I am working with ordinal scales for cerebral atrophy (ratings 0 to 4) and vascular burden (ratings 0 to 3) assessed by two raters. I have installed the extension bundle for weighted kappa from SPSS (version 25) but I keep getting the error message "some ratings are less than one this command is not executed". I have looked through the threads here and the Internet but as far as I can see nobody has come up with this problem. I know from the literature that intra- and inter-rater reliability are commonly calculated for these scales using weighted kappa. Also, weighted kappa seems to be applicable to ratings of zero in SPSS(e.g.http://www.spssusers.co.uk/Events/2015/ALDRIDGE2015.pdf) The only solution I see is recoding the ratings to avoid the value of zero but, since I would have to keep in my dataset (which is very large!) the original ratings (which are the ones that are clinically meaningful), I would end up having so many variables that it would all get very confusing and it seems a pity, especially if the error message is due to me making some mistake I am unaware of. Any help would be greatly appreciated!!
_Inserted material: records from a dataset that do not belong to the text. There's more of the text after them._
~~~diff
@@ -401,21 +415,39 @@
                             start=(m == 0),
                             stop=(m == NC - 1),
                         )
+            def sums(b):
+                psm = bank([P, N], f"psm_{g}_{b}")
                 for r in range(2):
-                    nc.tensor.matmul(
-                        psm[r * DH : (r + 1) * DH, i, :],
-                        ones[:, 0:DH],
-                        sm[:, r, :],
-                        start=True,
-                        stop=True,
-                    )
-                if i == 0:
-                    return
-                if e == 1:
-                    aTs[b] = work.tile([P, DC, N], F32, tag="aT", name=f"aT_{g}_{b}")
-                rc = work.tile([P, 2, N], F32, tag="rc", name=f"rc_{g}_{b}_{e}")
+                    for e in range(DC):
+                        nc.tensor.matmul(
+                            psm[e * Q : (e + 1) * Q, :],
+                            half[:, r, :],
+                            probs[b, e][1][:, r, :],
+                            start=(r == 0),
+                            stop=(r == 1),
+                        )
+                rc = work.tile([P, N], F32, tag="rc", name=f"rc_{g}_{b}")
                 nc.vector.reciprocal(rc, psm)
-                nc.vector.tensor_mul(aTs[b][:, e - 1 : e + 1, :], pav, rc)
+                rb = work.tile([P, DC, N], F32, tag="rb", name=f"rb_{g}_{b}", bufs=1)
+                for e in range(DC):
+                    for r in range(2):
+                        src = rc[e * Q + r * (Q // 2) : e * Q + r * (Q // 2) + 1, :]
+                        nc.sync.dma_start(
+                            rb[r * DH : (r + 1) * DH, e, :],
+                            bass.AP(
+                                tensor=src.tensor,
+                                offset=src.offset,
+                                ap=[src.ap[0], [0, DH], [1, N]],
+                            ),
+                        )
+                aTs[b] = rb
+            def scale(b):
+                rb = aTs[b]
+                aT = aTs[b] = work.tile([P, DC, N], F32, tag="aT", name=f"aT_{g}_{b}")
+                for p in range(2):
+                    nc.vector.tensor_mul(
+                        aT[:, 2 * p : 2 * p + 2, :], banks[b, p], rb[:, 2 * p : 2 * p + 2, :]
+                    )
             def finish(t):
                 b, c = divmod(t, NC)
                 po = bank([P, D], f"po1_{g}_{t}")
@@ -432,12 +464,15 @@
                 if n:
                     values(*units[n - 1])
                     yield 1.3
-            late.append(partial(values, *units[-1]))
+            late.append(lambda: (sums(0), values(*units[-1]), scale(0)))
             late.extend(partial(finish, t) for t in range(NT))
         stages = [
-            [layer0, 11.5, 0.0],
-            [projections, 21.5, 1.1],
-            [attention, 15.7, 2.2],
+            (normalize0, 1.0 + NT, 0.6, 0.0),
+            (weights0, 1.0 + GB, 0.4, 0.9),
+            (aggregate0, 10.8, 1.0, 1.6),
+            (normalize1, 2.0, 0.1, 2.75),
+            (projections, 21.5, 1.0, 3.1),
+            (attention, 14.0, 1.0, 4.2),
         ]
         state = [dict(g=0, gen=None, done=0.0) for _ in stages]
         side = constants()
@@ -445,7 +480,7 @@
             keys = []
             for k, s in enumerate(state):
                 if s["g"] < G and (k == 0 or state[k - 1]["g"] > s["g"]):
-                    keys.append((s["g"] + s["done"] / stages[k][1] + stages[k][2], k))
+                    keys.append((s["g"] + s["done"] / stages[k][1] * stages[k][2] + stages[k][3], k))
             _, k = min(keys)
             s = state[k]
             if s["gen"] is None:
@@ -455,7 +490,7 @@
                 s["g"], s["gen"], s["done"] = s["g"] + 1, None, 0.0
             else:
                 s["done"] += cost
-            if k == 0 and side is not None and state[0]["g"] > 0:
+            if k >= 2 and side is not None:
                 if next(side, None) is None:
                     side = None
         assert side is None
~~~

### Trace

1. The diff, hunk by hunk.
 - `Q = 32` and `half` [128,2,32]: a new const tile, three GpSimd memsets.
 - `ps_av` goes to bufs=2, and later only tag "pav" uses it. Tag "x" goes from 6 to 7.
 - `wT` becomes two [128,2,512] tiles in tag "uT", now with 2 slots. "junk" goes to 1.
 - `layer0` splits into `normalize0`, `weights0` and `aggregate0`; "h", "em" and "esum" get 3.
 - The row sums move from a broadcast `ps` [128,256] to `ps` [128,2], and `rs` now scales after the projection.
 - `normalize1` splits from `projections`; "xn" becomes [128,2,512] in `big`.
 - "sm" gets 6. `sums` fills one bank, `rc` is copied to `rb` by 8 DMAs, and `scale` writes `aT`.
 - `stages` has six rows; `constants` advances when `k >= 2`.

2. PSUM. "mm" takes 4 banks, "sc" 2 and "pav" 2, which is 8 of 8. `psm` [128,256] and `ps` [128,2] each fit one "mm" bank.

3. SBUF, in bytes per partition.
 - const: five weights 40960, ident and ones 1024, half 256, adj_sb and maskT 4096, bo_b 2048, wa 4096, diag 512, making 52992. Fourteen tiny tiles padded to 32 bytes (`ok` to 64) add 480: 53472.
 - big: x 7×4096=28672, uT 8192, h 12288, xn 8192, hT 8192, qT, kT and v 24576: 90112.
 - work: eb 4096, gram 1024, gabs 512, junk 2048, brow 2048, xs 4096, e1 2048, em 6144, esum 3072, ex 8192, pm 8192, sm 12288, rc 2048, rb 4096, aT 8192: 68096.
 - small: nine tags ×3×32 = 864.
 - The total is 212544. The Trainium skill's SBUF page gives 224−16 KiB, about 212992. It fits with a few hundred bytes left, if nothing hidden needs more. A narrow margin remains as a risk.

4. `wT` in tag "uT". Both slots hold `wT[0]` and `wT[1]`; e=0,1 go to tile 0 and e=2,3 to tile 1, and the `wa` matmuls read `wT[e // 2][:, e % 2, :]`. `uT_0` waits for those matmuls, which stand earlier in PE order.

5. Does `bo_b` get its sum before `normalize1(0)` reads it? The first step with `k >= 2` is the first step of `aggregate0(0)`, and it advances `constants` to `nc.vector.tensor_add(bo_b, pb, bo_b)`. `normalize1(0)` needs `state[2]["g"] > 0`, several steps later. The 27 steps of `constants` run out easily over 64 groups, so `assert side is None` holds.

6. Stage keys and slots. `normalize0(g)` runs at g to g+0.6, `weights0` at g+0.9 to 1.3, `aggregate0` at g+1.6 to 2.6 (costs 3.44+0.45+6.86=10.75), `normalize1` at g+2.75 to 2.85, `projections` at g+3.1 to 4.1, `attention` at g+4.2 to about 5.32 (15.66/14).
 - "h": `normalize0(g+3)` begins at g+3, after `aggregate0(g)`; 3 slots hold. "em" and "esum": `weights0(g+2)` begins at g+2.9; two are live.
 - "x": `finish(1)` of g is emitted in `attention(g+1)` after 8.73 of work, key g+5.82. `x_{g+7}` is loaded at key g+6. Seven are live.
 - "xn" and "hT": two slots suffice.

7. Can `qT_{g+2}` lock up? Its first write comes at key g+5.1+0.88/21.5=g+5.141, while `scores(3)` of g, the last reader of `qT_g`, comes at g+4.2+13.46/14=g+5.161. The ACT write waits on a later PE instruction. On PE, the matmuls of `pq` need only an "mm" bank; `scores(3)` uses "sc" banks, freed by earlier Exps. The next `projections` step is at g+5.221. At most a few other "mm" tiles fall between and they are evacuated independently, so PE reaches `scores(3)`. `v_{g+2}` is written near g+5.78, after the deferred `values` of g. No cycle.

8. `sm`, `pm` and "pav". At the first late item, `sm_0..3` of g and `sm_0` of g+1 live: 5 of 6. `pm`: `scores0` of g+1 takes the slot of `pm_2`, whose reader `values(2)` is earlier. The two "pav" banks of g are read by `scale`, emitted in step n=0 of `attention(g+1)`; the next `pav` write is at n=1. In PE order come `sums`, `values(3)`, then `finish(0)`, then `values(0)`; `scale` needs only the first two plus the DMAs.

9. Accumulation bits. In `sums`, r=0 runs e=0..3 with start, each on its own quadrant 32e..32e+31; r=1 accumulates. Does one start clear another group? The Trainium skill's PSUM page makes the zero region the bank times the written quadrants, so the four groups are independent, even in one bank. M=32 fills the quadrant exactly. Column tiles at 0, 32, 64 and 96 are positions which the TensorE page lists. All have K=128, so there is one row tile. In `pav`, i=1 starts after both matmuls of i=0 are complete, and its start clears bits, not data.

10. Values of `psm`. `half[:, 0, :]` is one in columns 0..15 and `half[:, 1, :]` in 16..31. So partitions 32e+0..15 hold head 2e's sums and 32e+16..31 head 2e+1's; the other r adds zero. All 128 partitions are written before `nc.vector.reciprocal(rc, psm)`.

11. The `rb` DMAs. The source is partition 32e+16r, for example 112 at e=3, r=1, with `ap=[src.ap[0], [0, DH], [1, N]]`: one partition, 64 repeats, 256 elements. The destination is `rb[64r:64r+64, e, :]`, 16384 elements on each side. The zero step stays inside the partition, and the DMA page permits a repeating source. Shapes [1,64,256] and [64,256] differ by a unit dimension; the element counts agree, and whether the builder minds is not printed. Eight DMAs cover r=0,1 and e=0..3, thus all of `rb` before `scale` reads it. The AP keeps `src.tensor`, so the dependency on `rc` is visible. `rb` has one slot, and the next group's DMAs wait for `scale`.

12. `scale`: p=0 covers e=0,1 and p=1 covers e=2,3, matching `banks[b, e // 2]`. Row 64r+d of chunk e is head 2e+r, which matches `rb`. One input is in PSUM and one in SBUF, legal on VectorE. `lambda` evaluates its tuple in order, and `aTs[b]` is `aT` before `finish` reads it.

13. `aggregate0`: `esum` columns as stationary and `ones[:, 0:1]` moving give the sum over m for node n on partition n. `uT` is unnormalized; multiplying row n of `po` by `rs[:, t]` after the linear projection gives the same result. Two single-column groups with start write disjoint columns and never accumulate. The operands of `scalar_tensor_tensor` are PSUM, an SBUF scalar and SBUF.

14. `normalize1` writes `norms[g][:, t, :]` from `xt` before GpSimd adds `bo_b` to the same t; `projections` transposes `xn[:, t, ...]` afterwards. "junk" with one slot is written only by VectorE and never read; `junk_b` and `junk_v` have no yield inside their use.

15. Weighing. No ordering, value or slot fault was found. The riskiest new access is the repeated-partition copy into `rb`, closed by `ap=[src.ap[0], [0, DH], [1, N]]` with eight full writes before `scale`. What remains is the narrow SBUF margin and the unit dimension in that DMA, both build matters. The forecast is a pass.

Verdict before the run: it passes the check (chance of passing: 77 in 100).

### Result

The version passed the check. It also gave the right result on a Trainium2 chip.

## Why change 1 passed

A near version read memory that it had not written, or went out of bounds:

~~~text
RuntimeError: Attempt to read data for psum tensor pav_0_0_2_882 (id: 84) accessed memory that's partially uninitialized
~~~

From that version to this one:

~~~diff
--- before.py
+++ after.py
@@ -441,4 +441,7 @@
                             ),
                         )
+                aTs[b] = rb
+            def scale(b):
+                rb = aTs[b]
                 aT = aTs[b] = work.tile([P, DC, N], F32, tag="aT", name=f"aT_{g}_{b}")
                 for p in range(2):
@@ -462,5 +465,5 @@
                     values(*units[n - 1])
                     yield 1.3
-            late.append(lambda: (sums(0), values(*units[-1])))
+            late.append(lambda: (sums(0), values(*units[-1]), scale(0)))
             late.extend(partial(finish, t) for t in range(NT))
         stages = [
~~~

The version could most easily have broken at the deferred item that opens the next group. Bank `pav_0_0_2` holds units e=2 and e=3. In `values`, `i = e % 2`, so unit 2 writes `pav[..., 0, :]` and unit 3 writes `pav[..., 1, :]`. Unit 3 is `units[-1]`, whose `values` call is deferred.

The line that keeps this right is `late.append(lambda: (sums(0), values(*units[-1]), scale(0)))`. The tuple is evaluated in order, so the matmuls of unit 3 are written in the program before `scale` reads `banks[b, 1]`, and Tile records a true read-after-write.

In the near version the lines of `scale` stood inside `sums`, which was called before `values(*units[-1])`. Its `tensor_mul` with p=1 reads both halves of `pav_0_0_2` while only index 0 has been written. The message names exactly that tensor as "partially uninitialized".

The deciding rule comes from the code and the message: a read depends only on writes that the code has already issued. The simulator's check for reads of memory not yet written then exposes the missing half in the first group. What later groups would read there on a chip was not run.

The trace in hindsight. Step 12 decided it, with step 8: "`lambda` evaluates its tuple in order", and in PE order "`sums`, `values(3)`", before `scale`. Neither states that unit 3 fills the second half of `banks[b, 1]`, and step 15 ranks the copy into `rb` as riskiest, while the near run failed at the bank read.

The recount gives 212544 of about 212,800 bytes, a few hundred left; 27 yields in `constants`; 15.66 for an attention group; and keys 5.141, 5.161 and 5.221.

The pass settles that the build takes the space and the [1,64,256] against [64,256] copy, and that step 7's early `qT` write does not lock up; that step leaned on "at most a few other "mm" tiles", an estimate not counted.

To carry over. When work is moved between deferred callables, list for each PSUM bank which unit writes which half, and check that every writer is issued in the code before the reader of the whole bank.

I also have a second question: in clinical practice average values of the ordinal scales are often used. For instance if atrophy is 1 for the left hemisphere and 2 for the right hemisphere a value of 1.5 is frequently used to summarize this information. I have read the threads on means of ordinal variables and I understand this issue is controversial. However I need to calculate intra and inter-rater variability for the means of the ordinal scale. I can't use weighted kappa (which obviously works only with integers) and I would not want to use Spearman's correlation coefficient because I take it that it tells me how much the ratings are correlated in terms of a linear relationship but not how much they are identical to each other (i.e if one of the two raters systematically over-rated by one point, the scores of the two raters would have a correlation of one but would not be in agreement with each other which is what I am interested in). I think I could maybe use Cohen's unweighted kappa but I wonder if there is a better way to go about this..
I really would be very grateful to anyone who could give me a hand.